Why should I get my tooth extracted?
Sometimes teeth are so –as we say in Christchurch- “Munted” that the dentist will offer the choice of the tooth to be extracted.
Every tooth is different and after assessing several factors such as
• The extent of decay
• Condition of surrounding teeth and gums
• Medical factors
• Cost and likelihood of successful treatment
the dentist may offer you the option of having the tooth extracted, as an alternative to a root canal, large filling or crown.
How is my tooth extracted?
The majority of teeth will be extracted simply by injecting a local anaesthetic to numb the tooth. Various instruments are then used to help loosen up the tooth and finally it is extracted using forceps.
Unfortunately some teeth may not be able to be extracted this way due to
• The amount and location of decay
• Direction of the roots of the tooth
• Density of the surrounding bone
In these cases the dentist may elect to do a “surgical extraction”. The process is relatively straightforward.
1. An incision is made into the gum around the tooth
2. The gum is pulled back
3. The surrounding bone is removed until the tooth is removed
4. The site is stitched up.
5. The stitches will be removed a week later.
How do I look after myself after the extraction?
After an extraction, the socket fills up with blood, which then clots. This is the first stage in normal healing. The following instructions are designed to stop you from interfering with normal healing.
1) Eat and drink normally.
Do not rinse your mouth for 24 hours.
To control bleeding a large pad of gauze should be placed over the extraction socket and held firmly between the jaws for at least 30 minutes.
Take two paracetamol/ nurofen every four hours as required. Or you may take the prescribed medication given by your dentist.
If the bleeding or pain is not controlled by these procedures, or if there are other complications, please do not hesitate to contact us.
What problems can occur with an extraction?
1) Not all the tooth gets removed.
Often a root tip will fracture off during the course of an extraction or the dentist will decide to lessen the trauma and leave a piece of tooth root behind. Providing the piece is small and not associated with an abscess the dentist may decide to leave the piece alone.
There are three possible outcomes when this occurs
1. Bone will form around the root tip and area can be left alone.
2. The piece of root will work its way to the surface and then can be easily removed at a later date.
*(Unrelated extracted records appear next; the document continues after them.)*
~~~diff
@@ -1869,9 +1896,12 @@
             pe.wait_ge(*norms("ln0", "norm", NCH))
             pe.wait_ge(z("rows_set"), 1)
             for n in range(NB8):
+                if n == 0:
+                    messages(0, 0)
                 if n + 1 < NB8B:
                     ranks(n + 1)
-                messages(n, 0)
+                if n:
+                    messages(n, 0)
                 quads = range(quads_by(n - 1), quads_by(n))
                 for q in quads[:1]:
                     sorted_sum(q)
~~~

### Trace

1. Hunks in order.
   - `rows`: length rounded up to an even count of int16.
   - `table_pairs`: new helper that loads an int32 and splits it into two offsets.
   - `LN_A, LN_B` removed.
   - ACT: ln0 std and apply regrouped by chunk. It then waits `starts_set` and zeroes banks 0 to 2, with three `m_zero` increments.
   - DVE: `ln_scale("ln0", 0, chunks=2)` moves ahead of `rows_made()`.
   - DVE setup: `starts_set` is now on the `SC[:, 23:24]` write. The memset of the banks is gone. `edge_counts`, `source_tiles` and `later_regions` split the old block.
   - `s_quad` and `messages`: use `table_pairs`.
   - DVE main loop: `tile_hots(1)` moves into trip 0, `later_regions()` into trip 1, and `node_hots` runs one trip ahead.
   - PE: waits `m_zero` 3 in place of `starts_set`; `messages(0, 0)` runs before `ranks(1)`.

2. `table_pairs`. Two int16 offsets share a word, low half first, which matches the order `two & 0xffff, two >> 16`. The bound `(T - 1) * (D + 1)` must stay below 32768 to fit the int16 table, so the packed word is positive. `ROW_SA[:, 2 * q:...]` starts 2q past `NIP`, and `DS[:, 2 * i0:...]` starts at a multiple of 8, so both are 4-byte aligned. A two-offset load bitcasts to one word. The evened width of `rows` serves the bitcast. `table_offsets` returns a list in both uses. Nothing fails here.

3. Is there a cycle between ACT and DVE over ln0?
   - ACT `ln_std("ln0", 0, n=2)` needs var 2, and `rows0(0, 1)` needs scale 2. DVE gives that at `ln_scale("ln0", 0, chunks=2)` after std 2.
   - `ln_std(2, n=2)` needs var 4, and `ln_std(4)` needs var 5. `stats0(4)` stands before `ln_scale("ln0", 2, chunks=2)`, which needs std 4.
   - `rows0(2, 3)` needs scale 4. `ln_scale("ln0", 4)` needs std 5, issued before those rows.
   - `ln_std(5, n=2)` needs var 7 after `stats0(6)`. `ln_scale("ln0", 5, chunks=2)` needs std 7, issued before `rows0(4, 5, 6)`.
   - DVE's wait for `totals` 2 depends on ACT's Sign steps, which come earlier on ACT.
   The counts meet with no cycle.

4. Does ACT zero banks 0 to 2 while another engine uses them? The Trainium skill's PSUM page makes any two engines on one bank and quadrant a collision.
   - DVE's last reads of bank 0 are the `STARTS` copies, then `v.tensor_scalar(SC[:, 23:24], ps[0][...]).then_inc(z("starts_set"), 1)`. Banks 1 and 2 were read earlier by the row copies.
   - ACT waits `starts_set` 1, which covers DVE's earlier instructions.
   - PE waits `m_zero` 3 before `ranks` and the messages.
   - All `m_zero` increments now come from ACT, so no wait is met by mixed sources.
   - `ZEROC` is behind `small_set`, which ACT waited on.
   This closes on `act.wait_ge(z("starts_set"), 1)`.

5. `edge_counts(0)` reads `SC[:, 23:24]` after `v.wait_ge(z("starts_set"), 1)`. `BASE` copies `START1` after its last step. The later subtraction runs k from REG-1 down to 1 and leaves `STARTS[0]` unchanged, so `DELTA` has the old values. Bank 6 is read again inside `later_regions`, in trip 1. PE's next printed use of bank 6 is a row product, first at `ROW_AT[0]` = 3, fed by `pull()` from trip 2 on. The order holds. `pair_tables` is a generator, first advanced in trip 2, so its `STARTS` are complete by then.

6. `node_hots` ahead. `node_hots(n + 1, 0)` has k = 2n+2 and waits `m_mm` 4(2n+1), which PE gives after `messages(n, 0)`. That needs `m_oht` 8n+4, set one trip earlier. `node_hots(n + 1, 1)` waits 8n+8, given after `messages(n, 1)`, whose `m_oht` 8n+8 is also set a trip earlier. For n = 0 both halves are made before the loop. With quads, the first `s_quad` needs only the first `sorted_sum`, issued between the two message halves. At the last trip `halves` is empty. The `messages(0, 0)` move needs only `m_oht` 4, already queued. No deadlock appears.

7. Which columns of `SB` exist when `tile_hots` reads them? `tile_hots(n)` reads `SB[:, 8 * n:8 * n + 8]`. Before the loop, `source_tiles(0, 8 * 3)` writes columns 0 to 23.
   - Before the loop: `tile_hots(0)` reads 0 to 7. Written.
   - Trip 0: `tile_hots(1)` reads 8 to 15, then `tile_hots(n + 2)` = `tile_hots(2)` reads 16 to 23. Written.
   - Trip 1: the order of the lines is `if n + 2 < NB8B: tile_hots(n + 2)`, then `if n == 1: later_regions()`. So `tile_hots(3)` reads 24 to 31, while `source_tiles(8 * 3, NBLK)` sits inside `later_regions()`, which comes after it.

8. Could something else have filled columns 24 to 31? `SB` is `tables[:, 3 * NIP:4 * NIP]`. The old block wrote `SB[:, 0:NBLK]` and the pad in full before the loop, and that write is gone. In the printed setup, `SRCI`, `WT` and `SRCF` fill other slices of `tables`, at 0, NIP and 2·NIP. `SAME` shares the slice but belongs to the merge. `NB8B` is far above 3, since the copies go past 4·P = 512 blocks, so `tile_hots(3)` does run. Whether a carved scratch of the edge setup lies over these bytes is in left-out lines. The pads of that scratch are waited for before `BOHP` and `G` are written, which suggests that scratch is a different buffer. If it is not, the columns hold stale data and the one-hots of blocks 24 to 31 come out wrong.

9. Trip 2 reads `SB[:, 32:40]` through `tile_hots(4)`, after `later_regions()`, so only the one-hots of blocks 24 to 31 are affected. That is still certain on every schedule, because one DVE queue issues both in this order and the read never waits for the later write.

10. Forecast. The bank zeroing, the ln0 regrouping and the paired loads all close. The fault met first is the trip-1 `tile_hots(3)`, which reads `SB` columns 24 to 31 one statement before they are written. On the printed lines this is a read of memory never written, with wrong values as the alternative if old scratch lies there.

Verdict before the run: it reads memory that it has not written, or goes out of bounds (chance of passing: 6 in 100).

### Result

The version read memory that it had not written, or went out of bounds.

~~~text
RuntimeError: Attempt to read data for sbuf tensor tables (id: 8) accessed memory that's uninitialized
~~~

3. The root tip will get infected and need to be surgically removed usually by a specialist.
2) Dry Socket or Alveolar Osteitis
This is the condition when there is severe inflammation (not bacterial infection) of the bone round the extraction site.
The condition is extremely painful and uncomfortable. It occurs usually when the blood clot is lost from where the tooth was extracted. It occurs more often
• After difficult extractions
• In people with very dense (unvascularised) bone
• In people who smoker
Treatment includes the placement of a oil of cloves dressing and appropriate pain relief. It may take up to three days for the site to settle down
3) Bone Fragments
Often after a back molar tooth is extracted the pieces of surrounding bone fail to be initially resorbed by the body. Often a sharp bone spike can make its way to the gum surface. The piece of bone is easily removed.
4) A hole through to the sinus
This is rare.
The roots of upper back molar and premolar teeth lie close to the maxillary sinus. Usually there is a thick layer of bone separating them. In rare occasions the layer of bone is very thin and in some cases missing all together.
In these cases when the tooth is removed a hole will open up to the sinus. The size and severity will determine the treatment. Often the extraction site will just be packed with special foam, however an Oral Surgeon may be needed to close the hole.
5) A root in the sinus
This is very rare.
Again due to the lack of bone between the bottom of an upper back tooth and air sinus a tip of a tooth may get accidentally pushed into the sinus. In this situation a referral to a Oral Surgeon is required.